The treatment of a symptomatic Tarlov cyst first requires a correct diagnosis. Unfortunately, many patients languish with undiagnosed or untreated symptomatic cysts due to the incorrect “rule” that Tarlov cysts always are asymptomatic, regardless of the presence of blatant compression of adjacent nerves or extensive bone erosion. Such patients often are relegated to an escalation of narcotics, injection procedures, and neuromodulatory medications as they become progressively more symptomatic. It is not uncommon to encounter patients who have developed narcotic dependency after management with extended-release morphine, transdermal fentanyl, or implanted pain pumps before they are finally referred for meningeal cyst evaluation.

Even more unfortunately, we have encountered patients with symptomatic Tarlov cysts that were misdiagnosed with a variety of other ailments and treated unsuccessfully with a variety of procedures, such as hysterectomy, laparoscopic exploration, endometriosis surgery, oophorectomy, appendectomy, surgery for piriformis syndrome, sacroiliac joint fusion with implanted cages, fusion of degenerative discs in the adjacent spine, coccygectomy, and urinary bladder procedures (Fig. 115-4).

Symptoms

Tarlov cysts can be found anywhere spinal nerve roots are present and can produce corresponding radiculopathic symptoms. In our experience, symptomatic Tarlov cysts are most commonly encountered in the sacral region. The sacral radiculopathy pattern produced can include a multitude of symptoms, including sacral pain and numbness radiating down the backs of the legs to the bottoms of the feet in the S1 or S2 dermatomes; perineal pain; rectal pain; numbness in the S2-5 dermatomes; neurogenic bladder findings such as urgency, frequency, nocturia, and urinary retention with the need to perform a Valsalva or Credé maneuver to initiate voiding (S3-4); bowel dysfunction requiring the use of laxatives (S2-3); dyspareunia in women; and erectile/sexual dysfunction in men. Symptoms often are positional, being exacerbated by sitting or standing and improved by lying down. This finding supports the notion that symptoms are related to variations in hydrostatic cyst pressures. Cyst expansion also can produce adjacent bone erosion, resulting in painful insufficiency fractures.

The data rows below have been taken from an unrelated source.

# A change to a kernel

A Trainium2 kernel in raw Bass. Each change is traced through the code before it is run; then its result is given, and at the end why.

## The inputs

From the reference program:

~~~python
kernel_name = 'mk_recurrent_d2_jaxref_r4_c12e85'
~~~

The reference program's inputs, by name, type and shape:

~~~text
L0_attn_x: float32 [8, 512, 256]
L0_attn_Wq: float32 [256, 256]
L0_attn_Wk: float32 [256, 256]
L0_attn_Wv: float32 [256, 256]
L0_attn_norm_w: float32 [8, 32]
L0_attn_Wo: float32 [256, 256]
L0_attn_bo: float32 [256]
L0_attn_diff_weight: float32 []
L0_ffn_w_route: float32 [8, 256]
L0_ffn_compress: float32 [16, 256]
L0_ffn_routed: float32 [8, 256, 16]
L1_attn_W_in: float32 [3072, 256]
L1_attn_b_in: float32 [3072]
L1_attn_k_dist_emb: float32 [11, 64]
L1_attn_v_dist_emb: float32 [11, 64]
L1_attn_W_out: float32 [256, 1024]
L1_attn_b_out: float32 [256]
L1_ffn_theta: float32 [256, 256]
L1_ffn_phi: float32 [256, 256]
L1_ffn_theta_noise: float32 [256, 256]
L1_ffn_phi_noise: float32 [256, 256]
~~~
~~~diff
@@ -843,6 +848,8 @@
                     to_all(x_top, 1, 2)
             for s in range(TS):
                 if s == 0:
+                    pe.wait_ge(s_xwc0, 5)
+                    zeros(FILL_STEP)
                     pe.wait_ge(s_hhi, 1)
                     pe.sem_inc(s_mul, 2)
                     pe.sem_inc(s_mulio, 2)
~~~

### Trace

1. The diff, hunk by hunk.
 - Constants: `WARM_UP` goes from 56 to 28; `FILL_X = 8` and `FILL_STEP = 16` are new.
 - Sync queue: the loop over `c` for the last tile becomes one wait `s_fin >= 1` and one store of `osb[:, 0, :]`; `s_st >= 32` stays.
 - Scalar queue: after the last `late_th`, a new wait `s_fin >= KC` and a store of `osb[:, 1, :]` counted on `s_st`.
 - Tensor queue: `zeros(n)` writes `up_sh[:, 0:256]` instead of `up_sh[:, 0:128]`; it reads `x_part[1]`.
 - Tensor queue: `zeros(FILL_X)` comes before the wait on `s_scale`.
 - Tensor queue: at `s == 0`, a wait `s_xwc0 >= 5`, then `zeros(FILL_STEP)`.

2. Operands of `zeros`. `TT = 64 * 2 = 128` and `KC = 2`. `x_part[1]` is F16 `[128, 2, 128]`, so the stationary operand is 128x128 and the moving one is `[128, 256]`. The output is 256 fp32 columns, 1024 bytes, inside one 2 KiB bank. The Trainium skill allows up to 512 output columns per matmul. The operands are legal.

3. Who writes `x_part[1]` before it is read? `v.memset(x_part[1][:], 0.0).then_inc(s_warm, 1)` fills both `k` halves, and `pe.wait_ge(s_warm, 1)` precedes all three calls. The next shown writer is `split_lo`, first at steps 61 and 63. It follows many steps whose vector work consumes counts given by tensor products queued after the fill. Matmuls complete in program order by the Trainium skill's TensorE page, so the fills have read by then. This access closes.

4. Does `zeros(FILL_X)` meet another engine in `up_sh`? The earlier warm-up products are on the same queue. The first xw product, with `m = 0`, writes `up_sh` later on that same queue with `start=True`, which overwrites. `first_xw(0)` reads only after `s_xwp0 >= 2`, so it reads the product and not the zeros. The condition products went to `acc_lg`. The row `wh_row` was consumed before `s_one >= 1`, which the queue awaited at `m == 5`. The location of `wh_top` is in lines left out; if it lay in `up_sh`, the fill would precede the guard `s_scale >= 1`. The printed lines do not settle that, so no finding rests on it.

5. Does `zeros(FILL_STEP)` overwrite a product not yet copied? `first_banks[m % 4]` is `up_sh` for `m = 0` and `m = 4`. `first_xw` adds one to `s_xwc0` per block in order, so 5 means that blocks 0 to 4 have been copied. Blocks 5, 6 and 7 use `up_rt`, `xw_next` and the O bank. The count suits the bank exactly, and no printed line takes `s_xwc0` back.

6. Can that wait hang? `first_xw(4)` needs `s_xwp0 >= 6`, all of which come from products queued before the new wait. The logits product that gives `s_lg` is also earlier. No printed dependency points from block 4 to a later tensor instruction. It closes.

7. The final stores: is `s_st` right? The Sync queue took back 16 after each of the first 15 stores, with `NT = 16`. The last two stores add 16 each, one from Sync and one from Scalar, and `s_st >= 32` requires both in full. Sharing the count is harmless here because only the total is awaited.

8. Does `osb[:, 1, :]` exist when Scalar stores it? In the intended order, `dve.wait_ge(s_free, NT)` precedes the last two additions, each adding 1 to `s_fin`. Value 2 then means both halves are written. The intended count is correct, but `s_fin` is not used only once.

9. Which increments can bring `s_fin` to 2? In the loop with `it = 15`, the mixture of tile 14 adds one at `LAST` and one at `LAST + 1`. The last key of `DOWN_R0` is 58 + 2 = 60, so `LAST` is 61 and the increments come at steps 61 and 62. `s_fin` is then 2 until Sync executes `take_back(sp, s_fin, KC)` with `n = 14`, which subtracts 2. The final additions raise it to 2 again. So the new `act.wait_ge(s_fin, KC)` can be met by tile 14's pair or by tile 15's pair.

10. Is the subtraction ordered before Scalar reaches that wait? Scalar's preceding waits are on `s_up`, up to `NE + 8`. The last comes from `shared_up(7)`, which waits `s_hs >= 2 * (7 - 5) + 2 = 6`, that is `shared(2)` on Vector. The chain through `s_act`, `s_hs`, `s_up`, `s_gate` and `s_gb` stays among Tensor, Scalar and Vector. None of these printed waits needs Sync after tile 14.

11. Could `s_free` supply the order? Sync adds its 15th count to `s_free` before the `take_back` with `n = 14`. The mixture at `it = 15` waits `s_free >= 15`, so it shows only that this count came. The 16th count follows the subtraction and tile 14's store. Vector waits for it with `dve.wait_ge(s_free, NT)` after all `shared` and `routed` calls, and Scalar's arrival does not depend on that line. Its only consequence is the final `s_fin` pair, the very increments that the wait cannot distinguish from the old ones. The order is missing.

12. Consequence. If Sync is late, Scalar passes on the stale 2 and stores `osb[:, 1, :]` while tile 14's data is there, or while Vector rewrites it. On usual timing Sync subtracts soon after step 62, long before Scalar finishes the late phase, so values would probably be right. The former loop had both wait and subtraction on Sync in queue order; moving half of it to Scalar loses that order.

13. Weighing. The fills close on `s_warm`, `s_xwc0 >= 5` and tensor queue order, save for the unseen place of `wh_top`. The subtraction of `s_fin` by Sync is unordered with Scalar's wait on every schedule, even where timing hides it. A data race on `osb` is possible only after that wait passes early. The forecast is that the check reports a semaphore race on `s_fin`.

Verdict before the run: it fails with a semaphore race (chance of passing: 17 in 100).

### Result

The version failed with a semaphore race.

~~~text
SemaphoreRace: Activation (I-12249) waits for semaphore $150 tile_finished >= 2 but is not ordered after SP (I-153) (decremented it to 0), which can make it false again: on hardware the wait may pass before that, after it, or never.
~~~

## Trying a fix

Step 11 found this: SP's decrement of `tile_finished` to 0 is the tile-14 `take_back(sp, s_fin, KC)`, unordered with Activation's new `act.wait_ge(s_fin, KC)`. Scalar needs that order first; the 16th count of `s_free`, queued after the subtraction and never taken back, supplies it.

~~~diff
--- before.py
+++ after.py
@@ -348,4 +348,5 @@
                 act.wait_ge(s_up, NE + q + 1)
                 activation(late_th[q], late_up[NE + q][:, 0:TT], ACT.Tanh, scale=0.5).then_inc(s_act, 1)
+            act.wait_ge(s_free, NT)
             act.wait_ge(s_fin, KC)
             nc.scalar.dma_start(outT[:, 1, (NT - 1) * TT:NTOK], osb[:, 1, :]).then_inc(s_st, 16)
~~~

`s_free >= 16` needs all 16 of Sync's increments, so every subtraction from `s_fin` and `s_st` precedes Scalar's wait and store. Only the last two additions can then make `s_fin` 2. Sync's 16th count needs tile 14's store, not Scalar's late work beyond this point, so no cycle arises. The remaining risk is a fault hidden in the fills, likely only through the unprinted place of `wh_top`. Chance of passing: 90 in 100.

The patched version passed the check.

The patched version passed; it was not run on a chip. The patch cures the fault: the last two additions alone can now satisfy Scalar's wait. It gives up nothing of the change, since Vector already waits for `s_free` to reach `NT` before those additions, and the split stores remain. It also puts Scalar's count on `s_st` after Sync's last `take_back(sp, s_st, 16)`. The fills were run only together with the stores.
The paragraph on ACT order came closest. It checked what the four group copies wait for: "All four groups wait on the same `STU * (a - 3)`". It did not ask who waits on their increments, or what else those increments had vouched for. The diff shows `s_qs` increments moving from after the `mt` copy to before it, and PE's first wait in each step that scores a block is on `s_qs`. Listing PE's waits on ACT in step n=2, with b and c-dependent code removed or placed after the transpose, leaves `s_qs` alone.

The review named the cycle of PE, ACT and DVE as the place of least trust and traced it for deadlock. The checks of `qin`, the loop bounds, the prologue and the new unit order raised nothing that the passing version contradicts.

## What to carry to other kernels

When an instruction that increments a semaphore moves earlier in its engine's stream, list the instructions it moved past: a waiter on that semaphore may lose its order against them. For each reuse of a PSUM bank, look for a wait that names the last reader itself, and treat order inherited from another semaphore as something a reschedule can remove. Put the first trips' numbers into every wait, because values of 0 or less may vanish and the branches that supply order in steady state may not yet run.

Patients typically describe a crippling inability to sit, describing the feeling as being like “sitting on a rock,” causing them to constantly shift from hip to hip when seated in a fruitless quest to find a comfortable position. They often are unable to participate in sitting-related activities, such as driving, working seated at a desk, dining out, or going to movies, events, and religious services. Many patients are forced to carry cushions or pillows to sit on wherever they go in an attempt to ameliorate their seated discomfort.

The severe limitation on quality of life experienced by these patients often costs them their employment, results in depression as they find themselves progressively housebound and unable to participate in social activities, and contributes to marital dysfunction and divorce. Making matters worse, some patients may be told by medical professionals that Tarlov cysts are always asymptomatic, despite obvious evidence to the contrary.